Las Vegas Review-Journal (Sunday)
A massive evacuation appeared to help India avoid a big death toll from Cyclone Fani.
Preparedness efforts lessen storm’s impact
DHAKA, Bangladesh — A mammoth preparation exercise that included the evacuation of more than 1 million people appears to have spared India a devastating death toll from one of the biggest storms in decades, though the full extent of the damage was yet to be known, officials said Saturday.
Cyclone Fani packed winds of 155 miles per hour when it made landfall in eastern Odisha state on Friday, equivalent in strength to a Category 4 hurricane, said Mohammad Heidarzadei, an expert on cyclones at Brunel University of London.
India’s National Disaster Response Force director S.N. Pradhan said three people had been killed, though the storm smashed thatched-roof huts, uprooted trees and power lines, ripped the roof off a medical college and sprayed the emptied coastline with debris.
“The precautions that have been taken should be continued,” Pradhan said.
Officials cautioned that the death toll could rise.
Fani crossed over India’s West Bengal state and moved northeast toward Bangladesh on Saturday, weakening from a severe cyclonic storm to a cyclonic storm.

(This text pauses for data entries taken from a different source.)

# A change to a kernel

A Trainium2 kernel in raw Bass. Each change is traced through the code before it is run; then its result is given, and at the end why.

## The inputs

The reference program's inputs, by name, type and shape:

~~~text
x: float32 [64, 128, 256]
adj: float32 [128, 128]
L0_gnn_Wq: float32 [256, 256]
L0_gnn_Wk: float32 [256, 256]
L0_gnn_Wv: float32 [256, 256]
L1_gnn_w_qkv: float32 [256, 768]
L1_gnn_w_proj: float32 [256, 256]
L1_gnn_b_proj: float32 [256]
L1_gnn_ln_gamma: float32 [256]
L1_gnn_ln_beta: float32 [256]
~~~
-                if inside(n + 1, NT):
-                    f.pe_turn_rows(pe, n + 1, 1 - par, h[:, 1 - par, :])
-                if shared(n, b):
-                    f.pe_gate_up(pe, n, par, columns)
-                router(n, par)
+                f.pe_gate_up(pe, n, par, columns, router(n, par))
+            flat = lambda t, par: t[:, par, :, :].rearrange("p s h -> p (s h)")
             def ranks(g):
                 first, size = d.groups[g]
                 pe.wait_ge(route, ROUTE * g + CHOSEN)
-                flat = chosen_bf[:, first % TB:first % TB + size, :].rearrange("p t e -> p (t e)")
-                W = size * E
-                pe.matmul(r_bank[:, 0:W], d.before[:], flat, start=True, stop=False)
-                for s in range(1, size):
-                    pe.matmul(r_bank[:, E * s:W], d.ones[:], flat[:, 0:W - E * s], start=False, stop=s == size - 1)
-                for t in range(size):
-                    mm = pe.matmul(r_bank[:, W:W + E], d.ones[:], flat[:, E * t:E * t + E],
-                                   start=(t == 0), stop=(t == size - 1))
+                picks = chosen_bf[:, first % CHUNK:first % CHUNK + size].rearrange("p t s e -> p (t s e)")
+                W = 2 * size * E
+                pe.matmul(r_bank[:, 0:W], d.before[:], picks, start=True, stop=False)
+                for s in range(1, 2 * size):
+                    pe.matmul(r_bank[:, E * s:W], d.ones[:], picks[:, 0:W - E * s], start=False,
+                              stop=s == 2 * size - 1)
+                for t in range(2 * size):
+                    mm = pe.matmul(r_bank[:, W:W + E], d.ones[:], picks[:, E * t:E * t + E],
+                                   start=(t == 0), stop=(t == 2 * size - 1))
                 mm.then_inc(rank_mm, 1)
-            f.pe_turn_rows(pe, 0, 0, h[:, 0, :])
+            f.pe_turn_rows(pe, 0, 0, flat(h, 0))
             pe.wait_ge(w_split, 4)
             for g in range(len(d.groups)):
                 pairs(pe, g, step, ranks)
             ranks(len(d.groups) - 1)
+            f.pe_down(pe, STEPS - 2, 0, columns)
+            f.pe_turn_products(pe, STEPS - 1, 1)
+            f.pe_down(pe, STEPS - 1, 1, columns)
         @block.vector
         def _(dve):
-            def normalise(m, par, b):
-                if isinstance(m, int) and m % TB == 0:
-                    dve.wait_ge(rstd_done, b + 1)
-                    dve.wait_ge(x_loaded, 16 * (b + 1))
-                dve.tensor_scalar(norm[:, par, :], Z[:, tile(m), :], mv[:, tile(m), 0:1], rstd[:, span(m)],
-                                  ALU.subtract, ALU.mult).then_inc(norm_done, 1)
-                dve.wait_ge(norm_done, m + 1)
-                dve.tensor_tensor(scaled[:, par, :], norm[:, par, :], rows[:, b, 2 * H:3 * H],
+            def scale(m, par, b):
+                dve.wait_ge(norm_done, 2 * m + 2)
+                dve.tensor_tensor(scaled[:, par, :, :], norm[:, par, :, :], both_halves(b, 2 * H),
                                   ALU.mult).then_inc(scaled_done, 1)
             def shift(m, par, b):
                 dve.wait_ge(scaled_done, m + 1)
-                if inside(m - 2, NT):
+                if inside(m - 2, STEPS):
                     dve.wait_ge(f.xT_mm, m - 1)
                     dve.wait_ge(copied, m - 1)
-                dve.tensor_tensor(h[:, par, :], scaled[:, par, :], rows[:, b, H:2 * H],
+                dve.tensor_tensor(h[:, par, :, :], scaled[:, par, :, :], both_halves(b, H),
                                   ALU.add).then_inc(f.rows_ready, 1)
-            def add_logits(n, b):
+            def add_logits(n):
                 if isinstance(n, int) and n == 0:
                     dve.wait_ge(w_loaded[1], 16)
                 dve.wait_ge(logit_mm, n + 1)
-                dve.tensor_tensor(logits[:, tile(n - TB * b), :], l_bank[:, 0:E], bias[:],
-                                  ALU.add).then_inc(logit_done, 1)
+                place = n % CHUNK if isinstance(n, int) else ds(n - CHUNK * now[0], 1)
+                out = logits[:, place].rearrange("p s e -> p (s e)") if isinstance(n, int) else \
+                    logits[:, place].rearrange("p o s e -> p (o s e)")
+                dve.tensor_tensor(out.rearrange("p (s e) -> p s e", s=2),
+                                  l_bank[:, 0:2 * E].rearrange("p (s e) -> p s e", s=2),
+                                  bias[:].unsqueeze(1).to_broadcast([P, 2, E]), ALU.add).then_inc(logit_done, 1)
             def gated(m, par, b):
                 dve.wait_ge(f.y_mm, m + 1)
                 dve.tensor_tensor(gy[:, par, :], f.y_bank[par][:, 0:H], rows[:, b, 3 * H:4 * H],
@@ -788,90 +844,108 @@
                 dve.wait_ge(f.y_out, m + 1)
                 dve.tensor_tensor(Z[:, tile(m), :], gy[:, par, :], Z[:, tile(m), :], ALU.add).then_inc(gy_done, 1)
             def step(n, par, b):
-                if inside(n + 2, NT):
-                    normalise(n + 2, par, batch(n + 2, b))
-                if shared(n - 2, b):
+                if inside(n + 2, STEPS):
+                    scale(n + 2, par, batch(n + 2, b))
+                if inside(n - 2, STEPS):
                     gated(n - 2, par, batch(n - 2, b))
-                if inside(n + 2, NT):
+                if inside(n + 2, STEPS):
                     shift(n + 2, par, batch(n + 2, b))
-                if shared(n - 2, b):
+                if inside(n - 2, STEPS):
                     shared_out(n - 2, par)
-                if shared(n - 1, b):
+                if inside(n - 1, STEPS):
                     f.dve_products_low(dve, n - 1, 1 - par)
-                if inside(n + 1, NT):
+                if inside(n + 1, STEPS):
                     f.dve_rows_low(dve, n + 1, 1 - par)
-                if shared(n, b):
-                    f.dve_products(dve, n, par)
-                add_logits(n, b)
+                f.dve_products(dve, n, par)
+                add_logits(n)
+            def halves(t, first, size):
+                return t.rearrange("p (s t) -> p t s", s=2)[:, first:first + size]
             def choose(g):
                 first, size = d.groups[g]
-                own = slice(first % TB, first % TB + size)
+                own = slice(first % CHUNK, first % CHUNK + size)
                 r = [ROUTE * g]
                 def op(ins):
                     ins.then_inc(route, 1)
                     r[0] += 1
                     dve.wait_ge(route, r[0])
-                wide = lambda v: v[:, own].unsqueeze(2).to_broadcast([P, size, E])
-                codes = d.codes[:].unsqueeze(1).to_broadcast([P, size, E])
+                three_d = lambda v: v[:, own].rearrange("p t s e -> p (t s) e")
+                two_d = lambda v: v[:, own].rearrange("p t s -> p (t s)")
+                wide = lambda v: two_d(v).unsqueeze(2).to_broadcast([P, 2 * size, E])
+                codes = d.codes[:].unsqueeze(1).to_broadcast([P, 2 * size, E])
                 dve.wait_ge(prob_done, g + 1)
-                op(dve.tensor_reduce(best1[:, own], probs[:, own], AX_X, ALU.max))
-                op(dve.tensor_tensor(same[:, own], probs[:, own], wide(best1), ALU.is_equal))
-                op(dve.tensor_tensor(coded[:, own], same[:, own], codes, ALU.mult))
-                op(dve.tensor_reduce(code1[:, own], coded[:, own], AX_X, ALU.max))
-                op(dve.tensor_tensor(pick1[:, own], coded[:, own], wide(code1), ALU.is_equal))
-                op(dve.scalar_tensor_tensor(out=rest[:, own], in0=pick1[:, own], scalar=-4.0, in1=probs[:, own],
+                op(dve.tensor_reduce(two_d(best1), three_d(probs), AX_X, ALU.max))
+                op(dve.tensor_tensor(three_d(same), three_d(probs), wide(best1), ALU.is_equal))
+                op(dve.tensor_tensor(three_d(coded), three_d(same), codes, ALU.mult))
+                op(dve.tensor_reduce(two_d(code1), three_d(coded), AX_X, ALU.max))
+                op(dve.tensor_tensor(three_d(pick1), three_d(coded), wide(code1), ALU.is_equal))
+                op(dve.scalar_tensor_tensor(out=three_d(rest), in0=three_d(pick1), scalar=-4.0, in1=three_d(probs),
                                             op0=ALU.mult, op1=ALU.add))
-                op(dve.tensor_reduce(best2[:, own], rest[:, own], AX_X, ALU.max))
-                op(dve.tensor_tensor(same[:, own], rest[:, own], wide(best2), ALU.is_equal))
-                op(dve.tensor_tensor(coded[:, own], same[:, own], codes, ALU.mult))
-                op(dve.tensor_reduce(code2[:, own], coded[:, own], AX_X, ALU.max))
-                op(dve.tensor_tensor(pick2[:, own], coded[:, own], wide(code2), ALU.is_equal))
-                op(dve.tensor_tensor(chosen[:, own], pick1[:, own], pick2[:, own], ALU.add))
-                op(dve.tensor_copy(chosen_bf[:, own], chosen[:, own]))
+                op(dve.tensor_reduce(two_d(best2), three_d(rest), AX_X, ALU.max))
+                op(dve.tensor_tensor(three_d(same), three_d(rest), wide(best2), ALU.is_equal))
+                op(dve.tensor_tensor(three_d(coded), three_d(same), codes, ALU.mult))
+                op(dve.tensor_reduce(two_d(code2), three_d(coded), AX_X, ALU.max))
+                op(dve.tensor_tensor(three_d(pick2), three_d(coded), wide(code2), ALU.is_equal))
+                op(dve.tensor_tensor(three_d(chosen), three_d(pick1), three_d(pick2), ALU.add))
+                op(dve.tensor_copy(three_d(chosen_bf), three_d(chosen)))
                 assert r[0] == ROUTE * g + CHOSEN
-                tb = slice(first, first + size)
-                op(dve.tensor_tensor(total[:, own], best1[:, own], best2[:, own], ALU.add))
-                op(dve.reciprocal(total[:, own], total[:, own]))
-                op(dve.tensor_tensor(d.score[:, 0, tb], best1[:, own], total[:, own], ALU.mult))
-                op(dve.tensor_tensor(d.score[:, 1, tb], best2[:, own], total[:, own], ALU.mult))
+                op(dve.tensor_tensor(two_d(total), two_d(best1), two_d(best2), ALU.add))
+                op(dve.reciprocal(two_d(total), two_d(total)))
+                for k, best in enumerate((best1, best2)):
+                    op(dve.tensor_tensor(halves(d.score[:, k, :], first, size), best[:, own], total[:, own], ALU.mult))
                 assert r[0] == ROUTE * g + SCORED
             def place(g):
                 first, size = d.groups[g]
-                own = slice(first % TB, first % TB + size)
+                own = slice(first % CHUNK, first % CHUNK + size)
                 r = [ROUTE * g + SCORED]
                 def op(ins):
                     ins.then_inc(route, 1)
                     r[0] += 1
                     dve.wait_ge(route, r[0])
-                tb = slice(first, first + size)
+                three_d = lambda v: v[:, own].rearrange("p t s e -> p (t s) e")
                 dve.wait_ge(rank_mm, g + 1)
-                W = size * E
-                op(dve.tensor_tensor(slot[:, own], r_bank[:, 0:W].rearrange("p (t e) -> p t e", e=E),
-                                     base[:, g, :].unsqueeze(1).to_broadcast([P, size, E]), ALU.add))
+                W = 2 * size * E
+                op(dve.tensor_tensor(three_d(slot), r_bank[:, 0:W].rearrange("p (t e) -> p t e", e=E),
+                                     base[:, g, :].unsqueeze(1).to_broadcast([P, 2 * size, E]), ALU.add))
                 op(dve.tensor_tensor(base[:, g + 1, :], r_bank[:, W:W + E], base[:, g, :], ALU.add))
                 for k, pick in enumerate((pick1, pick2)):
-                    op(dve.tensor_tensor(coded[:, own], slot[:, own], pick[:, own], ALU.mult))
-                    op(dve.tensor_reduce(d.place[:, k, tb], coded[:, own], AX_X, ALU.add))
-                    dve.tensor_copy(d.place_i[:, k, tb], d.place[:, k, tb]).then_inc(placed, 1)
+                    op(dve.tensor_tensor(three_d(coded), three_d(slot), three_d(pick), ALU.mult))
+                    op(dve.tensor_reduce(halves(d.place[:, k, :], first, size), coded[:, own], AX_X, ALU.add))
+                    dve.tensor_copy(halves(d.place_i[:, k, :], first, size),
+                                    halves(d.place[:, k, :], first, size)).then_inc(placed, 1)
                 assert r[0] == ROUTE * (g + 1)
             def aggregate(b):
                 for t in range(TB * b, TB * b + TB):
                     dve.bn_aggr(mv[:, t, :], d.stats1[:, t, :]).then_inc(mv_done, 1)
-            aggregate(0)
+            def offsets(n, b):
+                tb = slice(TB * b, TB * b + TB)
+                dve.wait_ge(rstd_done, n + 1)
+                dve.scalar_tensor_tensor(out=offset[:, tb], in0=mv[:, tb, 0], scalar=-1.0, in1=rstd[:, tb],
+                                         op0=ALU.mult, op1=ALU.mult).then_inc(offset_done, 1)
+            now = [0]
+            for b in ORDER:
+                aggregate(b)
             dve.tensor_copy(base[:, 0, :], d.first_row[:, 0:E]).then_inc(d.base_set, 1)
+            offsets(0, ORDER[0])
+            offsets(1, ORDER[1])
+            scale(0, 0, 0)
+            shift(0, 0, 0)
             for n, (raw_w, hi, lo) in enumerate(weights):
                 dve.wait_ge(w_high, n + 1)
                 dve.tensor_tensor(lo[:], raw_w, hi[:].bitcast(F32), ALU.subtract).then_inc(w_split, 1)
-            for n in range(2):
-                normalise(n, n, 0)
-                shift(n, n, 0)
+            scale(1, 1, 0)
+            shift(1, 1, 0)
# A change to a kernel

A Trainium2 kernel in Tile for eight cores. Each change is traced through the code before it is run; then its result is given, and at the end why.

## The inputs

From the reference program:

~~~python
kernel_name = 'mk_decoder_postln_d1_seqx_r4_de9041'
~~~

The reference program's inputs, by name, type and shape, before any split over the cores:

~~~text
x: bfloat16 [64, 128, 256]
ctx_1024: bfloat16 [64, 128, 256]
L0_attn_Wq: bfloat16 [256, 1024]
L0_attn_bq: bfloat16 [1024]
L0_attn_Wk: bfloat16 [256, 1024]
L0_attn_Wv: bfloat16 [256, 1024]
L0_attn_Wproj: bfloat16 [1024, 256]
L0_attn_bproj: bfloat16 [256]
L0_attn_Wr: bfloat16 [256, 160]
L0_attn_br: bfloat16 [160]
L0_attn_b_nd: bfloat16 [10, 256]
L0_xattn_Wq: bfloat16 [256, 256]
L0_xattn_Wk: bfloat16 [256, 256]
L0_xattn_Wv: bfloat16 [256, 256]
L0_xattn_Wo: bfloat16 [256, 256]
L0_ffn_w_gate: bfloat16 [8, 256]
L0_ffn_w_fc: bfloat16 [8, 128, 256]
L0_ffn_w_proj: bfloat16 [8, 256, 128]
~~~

At least a dozen people had been confirmed killed in Bangladesh as the cyclone hovered over the country’s southwestern coast, delivering battering rain storms. Lightning killed at least six people, local newspapers and TV reported.
But the death toll had not increased by Saturday afternoon, suggesting effective preparedness in Bangladesh too.
Bad weather from the storm system was projected to affect around 100 million people in South Asia.
The relatively low casualty count demonstrates much improved disaster readiness in India since 1999, when a “super” cyclone killed around 10,000 people and devastated large parts of Odisha.
“In the event of such a major calamity like this — where Odisha was hit by close to a super-cyclone — instead of being a tragedy of humongous proportion, we are in the process of restoring critical infrastructure. That is the transformation that Odisha has had,” the state’s top government official, Naveen Patnaik, said in a statement.
India’s disaster response agency said authorities were working “on war footing” to restore power and communications and clear roads of debris.